* [Exercise goal] The records are to be repeated in full. Every line must match.

* [Provided records]
[Start of section]

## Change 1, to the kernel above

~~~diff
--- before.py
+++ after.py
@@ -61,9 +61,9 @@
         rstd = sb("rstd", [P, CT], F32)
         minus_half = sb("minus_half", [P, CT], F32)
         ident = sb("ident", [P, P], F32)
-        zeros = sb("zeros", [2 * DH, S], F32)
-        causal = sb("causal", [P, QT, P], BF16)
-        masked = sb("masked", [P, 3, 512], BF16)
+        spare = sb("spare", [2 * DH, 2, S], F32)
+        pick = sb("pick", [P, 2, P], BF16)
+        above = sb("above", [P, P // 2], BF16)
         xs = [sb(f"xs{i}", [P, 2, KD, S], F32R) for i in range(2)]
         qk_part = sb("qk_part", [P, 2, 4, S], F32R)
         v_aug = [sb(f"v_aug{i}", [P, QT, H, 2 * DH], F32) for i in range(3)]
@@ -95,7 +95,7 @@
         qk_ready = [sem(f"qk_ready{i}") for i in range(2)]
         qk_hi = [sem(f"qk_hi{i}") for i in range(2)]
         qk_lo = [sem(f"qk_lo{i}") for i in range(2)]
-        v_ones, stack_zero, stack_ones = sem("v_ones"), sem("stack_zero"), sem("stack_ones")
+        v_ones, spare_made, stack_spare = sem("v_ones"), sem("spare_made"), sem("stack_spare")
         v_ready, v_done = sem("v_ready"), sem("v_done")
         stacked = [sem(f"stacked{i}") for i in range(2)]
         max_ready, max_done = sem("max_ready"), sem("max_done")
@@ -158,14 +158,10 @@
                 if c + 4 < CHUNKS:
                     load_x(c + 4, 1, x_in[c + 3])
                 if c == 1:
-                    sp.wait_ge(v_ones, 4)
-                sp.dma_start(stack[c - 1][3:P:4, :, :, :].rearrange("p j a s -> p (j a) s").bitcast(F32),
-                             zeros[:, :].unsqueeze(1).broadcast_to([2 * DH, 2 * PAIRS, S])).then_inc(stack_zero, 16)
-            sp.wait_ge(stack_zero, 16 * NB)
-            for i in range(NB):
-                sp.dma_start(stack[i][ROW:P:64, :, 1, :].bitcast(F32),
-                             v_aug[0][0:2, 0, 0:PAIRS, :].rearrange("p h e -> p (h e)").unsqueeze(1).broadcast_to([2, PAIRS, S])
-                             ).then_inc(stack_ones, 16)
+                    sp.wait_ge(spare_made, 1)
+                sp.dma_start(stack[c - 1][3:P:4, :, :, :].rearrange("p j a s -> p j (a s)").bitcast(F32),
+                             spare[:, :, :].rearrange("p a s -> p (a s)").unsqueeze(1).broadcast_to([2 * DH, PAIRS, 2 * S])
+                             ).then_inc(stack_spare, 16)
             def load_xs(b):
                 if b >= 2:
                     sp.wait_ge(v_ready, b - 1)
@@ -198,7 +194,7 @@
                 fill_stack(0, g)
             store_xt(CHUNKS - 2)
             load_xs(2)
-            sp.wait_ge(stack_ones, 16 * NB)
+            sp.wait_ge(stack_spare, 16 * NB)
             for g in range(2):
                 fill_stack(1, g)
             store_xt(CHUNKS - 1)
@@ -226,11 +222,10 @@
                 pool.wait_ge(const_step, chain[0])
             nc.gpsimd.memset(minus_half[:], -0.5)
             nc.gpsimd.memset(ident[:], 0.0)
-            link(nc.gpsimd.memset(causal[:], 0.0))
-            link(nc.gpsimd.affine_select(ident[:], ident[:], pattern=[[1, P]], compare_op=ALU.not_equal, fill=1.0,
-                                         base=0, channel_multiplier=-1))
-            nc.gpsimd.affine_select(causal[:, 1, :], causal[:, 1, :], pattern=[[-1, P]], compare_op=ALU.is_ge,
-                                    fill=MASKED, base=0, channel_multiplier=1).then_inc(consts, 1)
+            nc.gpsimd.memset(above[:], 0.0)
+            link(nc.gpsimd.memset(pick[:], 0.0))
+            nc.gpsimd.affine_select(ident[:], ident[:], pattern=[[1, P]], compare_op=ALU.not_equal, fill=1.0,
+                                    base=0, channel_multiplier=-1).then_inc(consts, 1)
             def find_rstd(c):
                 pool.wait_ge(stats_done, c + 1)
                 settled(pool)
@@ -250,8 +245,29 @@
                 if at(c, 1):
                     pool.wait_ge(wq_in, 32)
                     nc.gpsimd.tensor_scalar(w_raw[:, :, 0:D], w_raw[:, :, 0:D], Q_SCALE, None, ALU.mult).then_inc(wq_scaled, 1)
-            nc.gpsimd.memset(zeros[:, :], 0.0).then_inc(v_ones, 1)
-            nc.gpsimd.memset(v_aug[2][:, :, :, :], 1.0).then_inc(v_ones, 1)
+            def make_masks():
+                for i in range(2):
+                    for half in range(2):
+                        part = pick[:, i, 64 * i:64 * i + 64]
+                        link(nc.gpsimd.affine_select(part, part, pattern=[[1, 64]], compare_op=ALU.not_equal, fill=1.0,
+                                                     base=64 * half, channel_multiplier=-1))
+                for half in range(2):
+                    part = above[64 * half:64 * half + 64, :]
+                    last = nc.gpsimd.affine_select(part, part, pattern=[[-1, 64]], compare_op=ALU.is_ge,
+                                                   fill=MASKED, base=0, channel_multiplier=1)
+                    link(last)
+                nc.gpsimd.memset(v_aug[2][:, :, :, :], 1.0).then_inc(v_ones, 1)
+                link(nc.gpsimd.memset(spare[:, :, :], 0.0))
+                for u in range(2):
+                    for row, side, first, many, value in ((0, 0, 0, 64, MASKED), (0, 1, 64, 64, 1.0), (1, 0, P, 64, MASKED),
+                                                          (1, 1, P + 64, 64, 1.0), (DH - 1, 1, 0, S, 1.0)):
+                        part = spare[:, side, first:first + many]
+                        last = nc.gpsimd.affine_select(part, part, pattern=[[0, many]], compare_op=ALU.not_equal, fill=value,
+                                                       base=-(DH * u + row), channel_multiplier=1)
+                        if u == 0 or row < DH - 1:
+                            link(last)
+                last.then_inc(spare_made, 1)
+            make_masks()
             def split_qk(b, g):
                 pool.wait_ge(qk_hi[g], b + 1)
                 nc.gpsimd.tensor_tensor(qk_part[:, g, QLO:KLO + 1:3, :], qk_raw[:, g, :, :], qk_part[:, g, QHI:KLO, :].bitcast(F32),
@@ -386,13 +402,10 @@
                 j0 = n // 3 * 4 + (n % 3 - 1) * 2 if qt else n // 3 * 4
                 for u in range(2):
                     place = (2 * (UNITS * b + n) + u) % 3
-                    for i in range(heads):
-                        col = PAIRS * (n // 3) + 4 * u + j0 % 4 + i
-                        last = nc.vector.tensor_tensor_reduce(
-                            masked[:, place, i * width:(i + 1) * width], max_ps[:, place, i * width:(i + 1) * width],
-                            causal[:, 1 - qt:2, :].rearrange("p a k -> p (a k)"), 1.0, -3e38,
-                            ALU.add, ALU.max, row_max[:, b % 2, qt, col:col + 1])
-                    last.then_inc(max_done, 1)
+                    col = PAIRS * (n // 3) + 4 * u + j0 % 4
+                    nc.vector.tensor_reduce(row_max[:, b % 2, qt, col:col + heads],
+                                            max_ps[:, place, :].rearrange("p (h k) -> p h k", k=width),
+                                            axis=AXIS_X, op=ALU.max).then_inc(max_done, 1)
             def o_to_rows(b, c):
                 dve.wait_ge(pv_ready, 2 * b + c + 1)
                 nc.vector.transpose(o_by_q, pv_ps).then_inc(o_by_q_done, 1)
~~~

[End of section]

* [Answer to this task]
## Change 1, to the kernel above

~~~diff
--- before.py
+++ after.py
@@ -61,9 +61,9 @@
         rstd = sb("rstd", [P, CT], F32)
         minus_half = sb("minus_half", [P, CT], F32)
         ident = sb("ident", [P, P], F32)
-        zeros = sb("zeros", [2 * DH, S], F32)
-        causal = sb("causal", [P, QT, P], BF16)
-        masked = sb("masked", [P, 3, 512], BF16)
+        spare = sb("spare", [2 * DH, 2, S], F32)
+        pick = sb("pick", [P, 2, P], BF16)
+        above = sb("above", [P, P // 2], BF16)
         xs = [sb(f"xs{i}", [P, 2, KD, S], F32R) for i in range(2)]
         qk_part = sb("qk_part", [P, 2, 4, S], F32R)
         v_aug = [sb(f"v_aug{i}", [P, QT, H, 2 * DH], F32) for i in range(3)]
@@ -95,7 +95,7 @@
         qk_ready = [sem(f"qk_ready{i}") for i in range(2)]
         qk_hi = [sem(f"qk_hi{i}") for i in range(2)]
         qk_lo = [sem(f"qk_lo{i}") for i in range(2)]
-        v_ones, stack_zero, stack_ones = sem("v_ones"), sem("stack_zero"), sem("stack_ones")
+        v_ones, spare_made, stack_spare = sem("v_ones"), sem("spare_made"), sem("stack_spare")
         v_ready, v_done = sem("v_ready"), sem("v_done")
         stacked = [sem(f"stacked{i}") for i in range(2)]
         max_ready, max_done = sem("max_ready"), sem("max_done")
@@ -158,14 +158,10 @@
                 if c + 4 < CHUNKS:
                     load_x(c + 4, 1, x_in[c + 3])
                 if c == 1:
-                    sp.wait_ge(v_ones, 4)
-                sp.dma_start(stack[c - 1][3:P:4, :, :, :].rearrange("p j a s -> p (j a) s").bitcast(F32),
-                             zeros[:, :].unsqueeze(1).broadcast_to([2 * DH, 2 * PAIRS, S])).then_inc(stack_zero, 16)
-            sp.wait_ge(stack_zero, 16 * NB)
-            for i in range(NB):
-                sp.dma_start(stack[i][ROW:P:64, :, 1, :].bitcast(F32),
-                             v_aug[0][0:2, 0, 0:PAIRS, :].rearrange("p h e -> p (h e)").unsqueeze(1).broadcast_to([2, PAIRS, S])
-                             ).then_inc(stack_ones, 16)
+                    sp.wait_ge(spare_made, 1)
+                sp.dma_start(stack[c - 1][3:P:4, :, :, :].rearrange("p j a s -> p j (a s)").bitcast(F32),
+                             spare[:, :, :].rearrange("p a s -> p (a s)").unsqueeze(1).broadcast_to([2 * DH, PAIRS, 2 * S])
+                             ).then_inc(stack_spare, 16)
             def load_xs(b):
                 if b >= 2:
                     sp.wait_ge(v_ready, b - 1)
@@ -198,7 +194,7 @@
                 fill_stack(0, g)
             store_xt(CHUNKS - 2)
             load_xs(2)
-            sp.wait_ge(stack_ones, 16 * NB)
+            sp.wait_ge(stack_spare, 16 * NB)
             for g in range(2):
                 fill_stack(1, g)
             store_xt(CHUNKS - 1)
@@ -226,11 +222,10 @@
                 pool.wait_ge(const_step, chain[0])
             nc.gpsimd.memset(minus_half[:], -0.5)
             nc.gpsimd.memset(ident[:], 0.0)
-            link(nc.gpsimd.memset(causal[:], 0.0))
-            link(nc.gpsimd.affine_select(ident[:], ident[:], pattern=[[1, P]], compare_op=ALU.not_equal, fill=1.0,
-                                         base=0, channel_multiplier=-1))
-            nc.gpsimd.affine_select(causal[:, 1, :], causal[:, 1, :], pattern=[[-1, P]], compare_op=ALU.is_ge,
-                                    fill=MASKED, base=0, channel_multiplier=1).then_inc(consts, 1)
+            nc.gpsimd.memset(above[:], 0.0)
+            link(nc.gpsimd.memset(pick[:], 0.0))
+            nc.gpsimd.affine_select(ident[:], ident[:], pattern=[[1, P]], compare_op=ALU.not_equal, fill=1.0,
+                                    base=0, channel_multiplier=-1).then_inc(consts, 1)
             def find_rstd(c):
                 pool.wait_ge(stats_done, c + 1)
                 settled(pool)
@@ -250,8 +245,29 @@
                 if at(c, 1):
                     pool.wait_ge(wq_in, 32)
                     nc.gpsimd.tensor_scalar(w_raw[:, :, 0:D], w_raw[:, :, 0:D], Q_SCALE, None, ALU.mult).then_inc(wq_scaled, 1)
-            nc.gpsimd.memset(zeros[:, :], 0.0).then_inc(v_ones, 1)
-            nc.gpsimd.memset(v_aug[2][:, :, :, :], 1.0).then_inc(v_ones, 1)
+            def make_masks():
+                for i in range(2):
+                    for half in range(2):
+                        part = pick[:, i, 64 * i:64 * i + 64]
+                        link(nc.gpsimd.affine_select(part, part, pattern=[[1, 64]], compare_op=ALU.not_equal, fill=1.0,
+                                                     base=64 * half, channel_multiplier=-1))
+                for half in range(2):
+                    part = above[64 * half:64 * half + 64, :]
+                    last = nc.gpsimd.affine_select(part, part, pattern=[[-1, 64]], compare_op=ALU.is_ge,
+                                                   fill=MASKED, base=0, channel_multiplier=1)
+                    link(last)
+                nc.gpsimd.memset(v_aug[2][:, :, :, :], 1.0).then_inc(v_ones, 1)
+                link(nc.gpsimd.memset(spare[:, :, :], 0.0))
+                for u in range(2):
+                    for row, side, first, many, value in ((0, 0, 0, 64, MASKED), (0, 1, 64, 64, 1.0), (1, 0, P, 64, MASKED),
+                                                          (1, 1, P + 64, 64, 1.0), (DH - 1, 1, 0, S, 1.0)):
+                        part = spare[:, side, first:first + many]
+                        last = nc.gpsimd.affine_select(part, part, pattern=[[0, many]], compare_op=ALU.not_equal, fill=value,
+                                                       base=-(DH * u + row), channel_multiplier=1)
+                        if u == 0 or row < DH - 1:
+                            link(last)
+                last.then_inc(spare_made, 1)
+            make_masks()
             def split_qk(b, g):
                 pool.wait_ge(qk_hi[g], b + 1)
                 nc.gpsimd.tensor_tensor(qk_part[:, g, QLO:KLO + 1:3, :], qk_raw[:, g, :, :], qk_part[:, g, QHI:KLO, :].bitcast(F32),
@@ -386,13 +402,10 @@
                 j0 = n // 3 * 4 + (n % 3 - 1) * 2 if qt else n // 3 * 4
                 for u in range(2):
                     place = (2 * (UNITS * b + n) + u) % 3
-                    for i in range(heads):
-                        col = PAIRS * (n // 3) + 4 * u + j0 % 4 + i
-                        last = nc.vector.tensor_tensor_reduce(
-                            masked[:, place, i * width:(i + 1) * width], max_ps[:, place, i * width:(i + 1) * width],
-                            causal[:, 1 - qt:2, :].rearrange("p a k -> p (a k)"), 1.0, -3e38,
-                            ALU.add, ALU.max, row_max[:, b % 2, qt, col:col + 1])
-                    last.then_inc(max_done, 1)
+                    col = PAIRS * (n // 3) + 4 * u + j0 % 4
+                    nc.vector.tensor_reduce(row_max[:, b % 2, qt, col:col + heads],
+                                            max_ps[:, place, :].rearrange("p (h k) -> p h k", k=width),
+                                            axis=AXIS_X, op=ALU.max).then_inc(max_done, 1)
             def o_to_rows(b, c):
                 dve.wait_ge(pv_ready, 2 * b + c + 1)
                 nc.vector.transpose(o_by_q, pv_ps).then_inc(o_by_q_done, 1)
~~~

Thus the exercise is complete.